Search the data for the word "becomes" and copy every line where it occurs.

====================

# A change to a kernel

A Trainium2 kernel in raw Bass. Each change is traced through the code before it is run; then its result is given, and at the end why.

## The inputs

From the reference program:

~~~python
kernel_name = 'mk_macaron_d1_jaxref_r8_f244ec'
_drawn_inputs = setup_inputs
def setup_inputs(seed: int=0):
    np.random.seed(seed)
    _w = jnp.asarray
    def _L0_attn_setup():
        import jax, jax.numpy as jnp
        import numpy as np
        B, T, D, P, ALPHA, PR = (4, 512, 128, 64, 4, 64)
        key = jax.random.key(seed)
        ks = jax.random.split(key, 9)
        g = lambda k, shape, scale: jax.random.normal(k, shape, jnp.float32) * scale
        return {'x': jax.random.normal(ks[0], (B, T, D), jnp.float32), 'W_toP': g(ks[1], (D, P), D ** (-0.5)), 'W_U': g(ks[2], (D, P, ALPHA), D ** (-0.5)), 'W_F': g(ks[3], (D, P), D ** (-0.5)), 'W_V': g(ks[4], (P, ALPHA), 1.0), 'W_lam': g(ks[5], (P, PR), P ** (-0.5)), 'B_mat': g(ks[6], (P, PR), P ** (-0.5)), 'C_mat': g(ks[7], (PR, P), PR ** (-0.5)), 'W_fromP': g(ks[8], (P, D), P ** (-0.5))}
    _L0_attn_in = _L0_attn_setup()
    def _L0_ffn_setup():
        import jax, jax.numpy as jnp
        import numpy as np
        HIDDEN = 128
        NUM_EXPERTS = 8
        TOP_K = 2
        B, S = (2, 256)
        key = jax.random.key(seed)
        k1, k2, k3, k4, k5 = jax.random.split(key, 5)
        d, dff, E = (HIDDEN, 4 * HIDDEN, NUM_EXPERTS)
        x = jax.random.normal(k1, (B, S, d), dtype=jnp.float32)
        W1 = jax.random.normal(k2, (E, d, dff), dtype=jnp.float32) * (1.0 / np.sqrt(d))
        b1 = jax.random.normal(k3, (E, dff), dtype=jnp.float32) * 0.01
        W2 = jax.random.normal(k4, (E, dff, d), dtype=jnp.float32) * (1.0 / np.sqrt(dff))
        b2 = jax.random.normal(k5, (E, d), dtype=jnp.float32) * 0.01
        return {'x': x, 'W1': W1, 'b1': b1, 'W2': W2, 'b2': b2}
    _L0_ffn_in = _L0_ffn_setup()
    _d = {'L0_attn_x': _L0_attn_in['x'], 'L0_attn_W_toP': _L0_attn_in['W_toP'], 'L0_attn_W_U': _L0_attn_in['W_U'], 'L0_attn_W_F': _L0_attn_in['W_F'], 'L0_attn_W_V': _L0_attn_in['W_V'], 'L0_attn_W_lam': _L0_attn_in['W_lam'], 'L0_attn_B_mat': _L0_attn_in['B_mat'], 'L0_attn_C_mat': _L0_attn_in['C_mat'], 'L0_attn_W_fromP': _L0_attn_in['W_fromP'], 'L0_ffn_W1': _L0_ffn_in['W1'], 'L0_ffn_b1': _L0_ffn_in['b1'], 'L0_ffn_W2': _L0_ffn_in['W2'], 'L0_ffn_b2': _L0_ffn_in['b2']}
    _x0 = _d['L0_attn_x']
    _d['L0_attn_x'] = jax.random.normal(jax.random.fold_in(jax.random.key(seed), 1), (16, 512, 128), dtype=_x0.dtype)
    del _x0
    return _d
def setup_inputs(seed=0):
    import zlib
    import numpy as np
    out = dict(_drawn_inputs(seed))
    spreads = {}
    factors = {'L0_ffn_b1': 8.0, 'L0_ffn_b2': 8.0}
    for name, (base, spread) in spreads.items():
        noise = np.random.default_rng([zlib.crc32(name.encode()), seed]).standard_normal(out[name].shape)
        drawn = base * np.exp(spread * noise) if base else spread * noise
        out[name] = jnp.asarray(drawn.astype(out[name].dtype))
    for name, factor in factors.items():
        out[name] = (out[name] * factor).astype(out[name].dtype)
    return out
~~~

====================

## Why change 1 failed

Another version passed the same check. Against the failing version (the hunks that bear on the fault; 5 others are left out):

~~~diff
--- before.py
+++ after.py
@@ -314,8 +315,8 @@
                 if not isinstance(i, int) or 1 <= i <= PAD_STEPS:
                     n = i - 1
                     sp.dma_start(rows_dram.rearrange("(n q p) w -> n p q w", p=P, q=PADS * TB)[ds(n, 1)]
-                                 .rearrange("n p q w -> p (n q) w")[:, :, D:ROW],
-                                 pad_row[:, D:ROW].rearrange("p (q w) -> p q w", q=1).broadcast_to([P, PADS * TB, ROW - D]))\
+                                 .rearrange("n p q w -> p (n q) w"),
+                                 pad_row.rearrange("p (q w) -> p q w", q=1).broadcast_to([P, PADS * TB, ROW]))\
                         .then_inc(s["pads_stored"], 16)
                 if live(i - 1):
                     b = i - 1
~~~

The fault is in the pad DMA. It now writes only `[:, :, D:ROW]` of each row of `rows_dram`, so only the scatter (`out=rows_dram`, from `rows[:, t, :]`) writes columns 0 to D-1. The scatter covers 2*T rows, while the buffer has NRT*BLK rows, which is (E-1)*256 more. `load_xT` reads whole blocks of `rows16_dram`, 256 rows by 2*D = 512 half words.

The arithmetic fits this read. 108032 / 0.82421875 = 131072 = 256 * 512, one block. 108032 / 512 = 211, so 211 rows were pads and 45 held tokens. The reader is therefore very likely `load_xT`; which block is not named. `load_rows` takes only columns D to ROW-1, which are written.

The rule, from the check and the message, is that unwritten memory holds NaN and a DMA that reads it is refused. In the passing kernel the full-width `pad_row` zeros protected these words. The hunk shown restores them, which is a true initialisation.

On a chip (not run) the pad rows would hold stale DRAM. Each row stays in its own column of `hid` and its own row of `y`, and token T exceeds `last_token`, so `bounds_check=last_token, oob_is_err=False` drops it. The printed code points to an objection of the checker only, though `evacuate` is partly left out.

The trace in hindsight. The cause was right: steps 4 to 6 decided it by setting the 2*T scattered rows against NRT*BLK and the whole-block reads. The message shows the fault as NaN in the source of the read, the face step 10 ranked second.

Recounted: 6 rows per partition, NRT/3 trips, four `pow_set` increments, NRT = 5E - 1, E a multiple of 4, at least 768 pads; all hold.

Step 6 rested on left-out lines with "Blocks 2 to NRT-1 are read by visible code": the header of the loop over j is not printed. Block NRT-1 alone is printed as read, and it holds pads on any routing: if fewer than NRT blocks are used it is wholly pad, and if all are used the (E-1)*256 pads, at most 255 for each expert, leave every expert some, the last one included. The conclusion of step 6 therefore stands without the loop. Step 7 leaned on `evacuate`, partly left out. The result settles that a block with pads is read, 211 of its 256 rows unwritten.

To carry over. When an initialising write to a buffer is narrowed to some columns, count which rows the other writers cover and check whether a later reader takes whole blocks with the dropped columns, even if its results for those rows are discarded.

====================

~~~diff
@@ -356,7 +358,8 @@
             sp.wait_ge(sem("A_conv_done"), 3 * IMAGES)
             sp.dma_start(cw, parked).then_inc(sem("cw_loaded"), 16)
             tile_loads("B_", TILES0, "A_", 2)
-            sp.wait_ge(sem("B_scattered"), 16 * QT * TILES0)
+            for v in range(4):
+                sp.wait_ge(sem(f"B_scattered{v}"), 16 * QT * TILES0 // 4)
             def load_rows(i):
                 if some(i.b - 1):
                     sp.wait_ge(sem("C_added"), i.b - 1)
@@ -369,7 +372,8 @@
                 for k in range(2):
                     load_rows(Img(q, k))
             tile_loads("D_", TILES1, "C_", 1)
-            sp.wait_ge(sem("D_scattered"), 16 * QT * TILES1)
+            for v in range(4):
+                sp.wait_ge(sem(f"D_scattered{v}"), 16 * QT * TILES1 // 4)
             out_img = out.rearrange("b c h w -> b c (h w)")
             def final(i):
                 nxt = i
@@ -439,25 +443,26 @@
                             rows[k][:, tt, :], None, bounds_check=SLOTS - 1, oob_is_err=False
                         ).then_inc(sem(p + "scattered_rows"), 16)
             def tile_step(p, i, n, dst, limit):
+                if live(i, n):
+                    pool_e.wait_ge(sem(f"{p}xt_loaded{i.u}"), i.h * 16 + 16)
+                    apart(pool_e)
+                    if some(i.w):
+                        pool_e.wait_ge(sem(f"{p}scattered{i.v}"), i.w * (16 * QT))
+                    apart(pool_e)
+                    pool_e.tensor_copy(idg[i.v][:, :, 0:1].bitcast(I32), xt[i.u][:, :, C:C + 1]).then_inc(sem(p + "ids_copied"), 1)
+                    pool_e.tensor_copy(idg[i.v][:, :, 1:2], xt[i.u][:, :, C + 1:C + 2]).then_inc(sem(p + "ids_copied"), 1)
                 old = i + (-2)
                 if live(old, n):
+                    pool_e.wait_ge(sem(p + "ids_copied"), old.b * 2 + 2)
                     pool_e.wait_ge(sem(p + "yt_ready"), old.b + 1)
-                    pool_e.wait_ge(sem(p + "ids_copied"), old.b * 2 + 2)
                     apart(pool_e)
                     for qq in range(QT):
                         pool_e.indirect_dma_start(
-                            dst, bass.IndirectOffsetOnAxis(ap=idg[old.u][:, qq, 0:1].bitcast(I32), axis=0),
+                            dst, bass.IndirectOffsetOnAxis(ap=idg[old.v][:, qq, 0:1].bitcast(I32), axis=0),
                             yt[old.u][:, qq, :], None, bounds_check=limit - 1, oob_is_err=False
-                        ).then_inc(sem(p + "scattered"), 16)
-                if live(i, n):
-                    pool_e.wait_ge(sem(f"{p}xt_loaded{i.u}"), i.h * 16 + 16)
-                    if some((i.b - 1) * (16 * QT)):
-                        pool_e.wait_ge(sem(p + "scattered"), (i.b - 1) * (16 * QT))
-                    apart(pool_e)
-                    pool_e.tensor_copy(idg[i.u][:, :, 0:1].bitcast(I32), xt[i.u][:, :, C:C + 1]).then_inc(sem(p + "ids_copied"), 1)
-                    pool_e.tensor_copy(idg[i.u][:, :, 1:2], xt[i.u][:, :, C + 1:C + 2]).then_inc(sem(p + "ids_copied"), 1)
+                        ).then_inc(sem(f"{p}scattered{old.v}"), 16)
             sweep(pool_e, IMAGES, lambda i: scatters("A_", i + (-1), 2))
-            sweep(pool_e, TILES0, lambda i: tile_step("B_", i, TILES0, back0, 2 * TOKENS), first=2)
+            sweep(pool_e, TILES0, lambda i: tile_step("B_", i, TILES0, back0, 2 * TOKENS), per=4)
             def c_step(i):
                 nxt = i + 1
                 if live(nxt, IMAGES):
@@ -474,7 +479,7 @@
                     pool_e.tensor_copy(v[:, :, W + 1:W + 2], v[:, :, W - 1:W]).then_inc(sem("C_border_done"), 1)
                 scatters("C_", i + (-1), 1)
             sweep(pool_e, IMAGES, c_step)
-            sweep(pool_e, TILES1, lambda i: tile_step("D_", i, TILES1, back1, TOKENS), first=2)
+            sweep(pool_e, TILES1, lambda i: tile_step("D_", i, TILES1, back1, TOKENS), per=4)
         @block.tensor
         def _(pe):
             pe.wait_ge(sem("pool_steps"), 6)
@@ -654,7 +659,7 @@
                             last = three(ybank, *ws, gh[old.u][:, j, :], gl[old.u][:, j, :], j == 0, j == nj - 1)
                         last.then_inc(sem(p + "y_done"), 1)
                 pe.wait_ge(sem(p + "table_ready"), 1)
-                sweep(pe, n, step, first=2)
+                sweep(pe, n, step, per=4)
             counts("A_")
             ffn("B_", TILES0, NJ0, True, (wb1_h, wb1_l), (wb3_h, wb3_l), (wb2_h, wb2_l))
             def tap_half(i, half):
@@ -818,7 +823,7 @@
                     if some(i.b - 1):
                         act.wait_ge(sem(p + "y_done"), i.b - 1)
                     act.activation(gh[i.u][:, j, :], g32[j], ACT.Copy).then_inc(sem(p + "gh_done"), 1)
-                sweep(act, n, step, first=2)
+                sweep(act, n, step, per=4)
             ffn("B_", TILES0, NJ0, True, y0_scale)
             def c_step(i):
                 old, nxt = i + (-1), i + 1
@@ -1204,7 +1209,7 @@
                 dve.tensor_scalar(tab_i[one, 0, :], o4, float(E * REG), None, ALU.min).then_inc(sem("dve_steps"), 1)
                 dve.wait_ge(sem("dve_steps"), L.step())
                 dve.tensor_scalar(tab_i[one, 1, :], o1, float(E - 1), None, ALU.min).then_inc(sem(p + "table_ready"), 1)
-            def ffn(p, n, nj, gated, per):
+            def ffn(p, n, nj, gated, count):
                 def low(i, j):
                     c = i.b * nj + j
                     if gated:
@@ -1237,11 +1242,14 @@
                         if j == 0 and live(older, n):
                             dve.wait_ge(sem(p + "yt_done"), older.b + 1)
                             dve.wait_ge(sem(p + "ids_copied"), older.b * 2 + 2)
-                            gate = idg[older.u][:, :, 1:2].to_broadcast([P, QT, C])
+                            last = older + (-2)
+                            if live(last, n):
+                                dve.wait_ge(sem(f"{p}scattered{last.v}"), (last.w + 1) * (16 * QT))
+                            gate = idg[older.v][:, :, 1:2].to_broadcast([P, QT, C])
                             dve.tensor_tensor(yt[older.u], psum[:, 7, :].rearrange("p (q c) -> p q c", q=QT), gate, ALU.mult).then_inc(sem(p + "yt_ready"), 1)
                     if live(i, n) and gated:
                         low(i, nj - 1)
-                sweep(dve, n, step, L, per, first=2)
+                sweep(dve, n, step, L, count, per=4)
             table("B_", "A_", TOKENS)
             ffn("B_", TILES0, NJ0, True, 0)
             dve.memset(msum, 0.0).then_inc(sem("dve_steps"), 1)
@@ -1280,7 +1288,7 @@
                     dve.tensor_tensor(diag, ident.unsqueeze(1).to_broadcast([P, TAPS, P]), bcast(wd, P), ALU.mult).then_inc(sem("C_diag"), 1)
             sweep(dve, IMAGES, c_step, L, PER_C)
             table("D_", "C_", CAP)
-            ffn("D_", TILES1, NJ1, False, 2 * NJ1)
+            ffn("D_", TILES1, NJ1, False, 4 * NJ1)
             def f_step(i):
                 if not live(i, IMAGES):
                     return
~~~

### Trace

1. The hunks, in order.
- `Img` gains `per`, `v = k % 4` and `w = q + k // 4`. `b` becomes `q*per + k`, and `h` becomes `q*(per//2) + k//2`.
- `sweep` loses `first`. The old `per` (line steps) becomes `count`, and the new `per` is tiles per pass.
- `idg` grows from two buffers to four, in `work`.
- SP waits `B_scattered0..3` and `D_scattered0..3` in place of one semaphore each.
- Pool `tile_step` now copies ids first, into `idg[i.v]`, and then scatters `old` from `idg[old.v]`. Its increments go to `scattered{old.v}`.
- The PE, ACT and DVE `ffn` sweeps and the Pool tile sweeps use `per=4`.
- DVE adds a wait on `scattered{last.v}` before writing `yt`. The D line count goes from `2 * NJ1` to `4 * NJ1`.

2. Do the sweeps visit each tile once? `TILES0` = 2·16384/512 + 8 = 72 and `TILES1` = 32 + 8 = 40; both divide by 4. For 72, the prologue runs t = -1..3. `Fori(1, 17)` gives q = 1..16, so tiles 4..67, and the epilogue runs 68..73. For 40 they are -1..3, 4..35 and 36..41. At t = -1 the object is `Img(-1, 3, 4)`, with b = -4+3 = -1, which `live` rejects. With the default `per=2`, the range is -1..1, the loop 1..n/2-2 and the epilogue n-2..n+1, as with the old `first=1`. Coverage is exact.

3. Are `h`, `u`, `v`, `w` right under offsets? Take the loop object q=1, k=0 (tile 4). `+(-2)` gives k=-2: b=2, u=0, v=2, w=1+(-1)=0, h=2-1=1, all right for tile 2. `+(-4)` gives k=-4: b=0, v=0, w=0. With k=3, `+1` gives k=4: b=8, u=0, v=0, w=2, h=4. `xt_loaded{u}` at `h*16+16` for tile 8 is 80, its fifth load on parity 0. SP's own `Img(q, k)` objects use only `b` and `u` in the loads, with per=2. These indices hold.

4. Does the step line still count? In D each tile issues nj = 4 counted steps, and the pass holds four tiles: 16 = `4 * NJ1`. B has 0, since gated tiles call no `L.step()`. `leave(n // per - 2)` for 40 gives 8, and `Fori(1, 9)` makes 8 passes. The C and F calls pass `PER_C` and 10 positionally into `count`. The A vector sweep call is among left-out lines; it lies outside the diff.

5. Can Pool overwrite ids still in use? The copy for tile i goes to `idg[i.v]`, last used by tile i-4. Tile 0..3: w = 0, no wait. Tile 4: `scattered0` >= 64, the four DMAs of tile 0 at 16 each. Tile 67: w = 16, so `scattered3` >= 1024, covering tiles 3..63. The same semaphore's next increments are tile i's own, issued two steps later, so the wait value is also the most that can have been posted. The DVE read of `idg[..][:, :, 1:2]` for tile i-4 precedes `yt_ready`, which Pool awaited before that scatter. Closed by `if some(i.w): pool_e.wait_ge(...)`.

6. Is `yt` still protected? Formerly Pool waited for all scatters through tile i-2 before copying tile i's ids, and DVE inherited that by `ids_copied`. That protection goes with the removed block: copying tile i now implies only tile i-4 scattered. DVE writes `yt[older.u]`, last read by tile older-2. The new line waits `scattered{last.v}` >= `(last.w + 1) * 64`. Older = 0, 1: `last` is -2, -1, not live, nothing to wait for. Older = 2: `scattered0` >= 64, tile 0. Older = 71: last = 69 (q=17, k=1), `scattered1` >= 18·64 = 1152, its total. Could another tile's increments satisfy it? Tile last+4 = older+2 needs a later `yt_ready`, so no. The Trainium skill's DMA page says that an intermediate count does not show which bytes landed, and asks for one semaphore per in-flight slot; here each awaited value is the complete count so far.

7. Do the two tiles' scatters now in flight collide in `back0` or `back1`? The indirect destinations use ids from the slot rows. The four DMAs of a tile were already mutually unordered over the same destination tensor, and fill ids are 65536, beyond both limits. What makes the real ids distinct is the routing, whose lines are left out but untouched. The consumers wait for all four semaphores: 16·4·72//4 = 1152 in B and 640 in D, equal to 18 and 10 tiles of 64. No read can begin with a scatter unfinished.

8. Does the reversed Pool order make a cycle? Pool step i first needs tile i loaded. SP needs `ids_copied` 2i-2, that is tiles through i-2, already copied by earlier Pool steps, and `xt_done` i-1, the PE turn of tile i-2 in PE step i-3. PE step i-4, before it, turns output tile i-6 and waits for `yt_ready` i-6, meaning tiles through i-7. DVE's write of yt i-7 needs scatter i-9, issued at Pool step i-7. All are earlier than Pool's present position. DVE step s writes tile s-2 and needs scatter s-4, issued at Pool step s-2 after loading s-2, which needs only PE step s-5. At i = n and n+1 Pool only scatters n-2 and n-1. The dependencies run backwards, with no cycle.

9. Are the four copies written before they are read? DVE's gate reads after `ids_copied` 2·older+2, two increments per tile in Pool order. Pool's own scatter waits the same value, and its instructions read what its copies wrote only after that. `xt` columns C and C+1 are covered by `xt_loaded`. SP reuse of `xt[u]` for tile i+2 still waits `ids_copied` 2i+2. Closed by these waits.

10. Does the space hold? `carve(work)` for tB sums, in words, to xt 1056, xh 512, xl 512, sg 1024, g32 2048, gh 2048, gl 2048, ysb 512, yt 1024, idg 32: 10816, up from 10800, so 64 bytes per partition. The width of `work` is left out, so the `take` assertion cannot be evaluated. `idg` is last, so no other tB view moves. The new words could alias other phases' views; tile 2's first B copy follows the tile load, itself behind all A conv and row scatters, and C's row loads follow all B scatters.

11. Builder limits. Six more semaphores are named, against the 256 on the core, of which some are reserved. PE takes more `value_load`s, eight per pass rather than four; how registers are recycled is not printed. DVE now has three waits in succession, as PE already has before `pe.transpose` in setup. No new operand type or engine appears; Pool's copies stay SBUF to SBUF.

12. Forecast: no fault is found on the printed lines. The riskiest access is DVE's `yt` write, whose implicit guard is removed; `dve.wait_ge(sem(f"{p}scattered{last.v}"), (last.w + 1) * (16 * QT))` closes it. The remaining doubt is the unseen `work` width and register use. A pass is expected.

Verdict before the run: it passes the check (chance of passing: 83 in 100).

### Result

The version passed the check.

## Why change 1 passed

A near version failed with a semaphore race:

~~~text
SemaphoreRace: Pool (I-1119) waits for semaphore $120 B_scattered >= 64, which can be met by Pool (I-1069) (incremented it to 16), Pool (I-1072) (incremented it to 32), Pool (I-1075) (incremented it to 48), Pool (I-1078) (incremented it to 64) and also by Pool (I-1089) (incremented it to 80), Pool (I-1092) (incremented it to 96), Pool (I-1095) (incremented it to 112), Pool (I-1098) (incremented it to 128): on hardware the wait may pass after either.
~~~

====================

▶ [ANSWER BOX]:
- `Img` gains `per`, `v = k % 4` and `w = q + k // 4`. `b` becomes `q*per + k`, and `h` becomes `q*(per//2) + k//2`.
- `sweep` loses `first`. The old `per` (line steps) becomes `count`, and the new `per` is tiles per pass.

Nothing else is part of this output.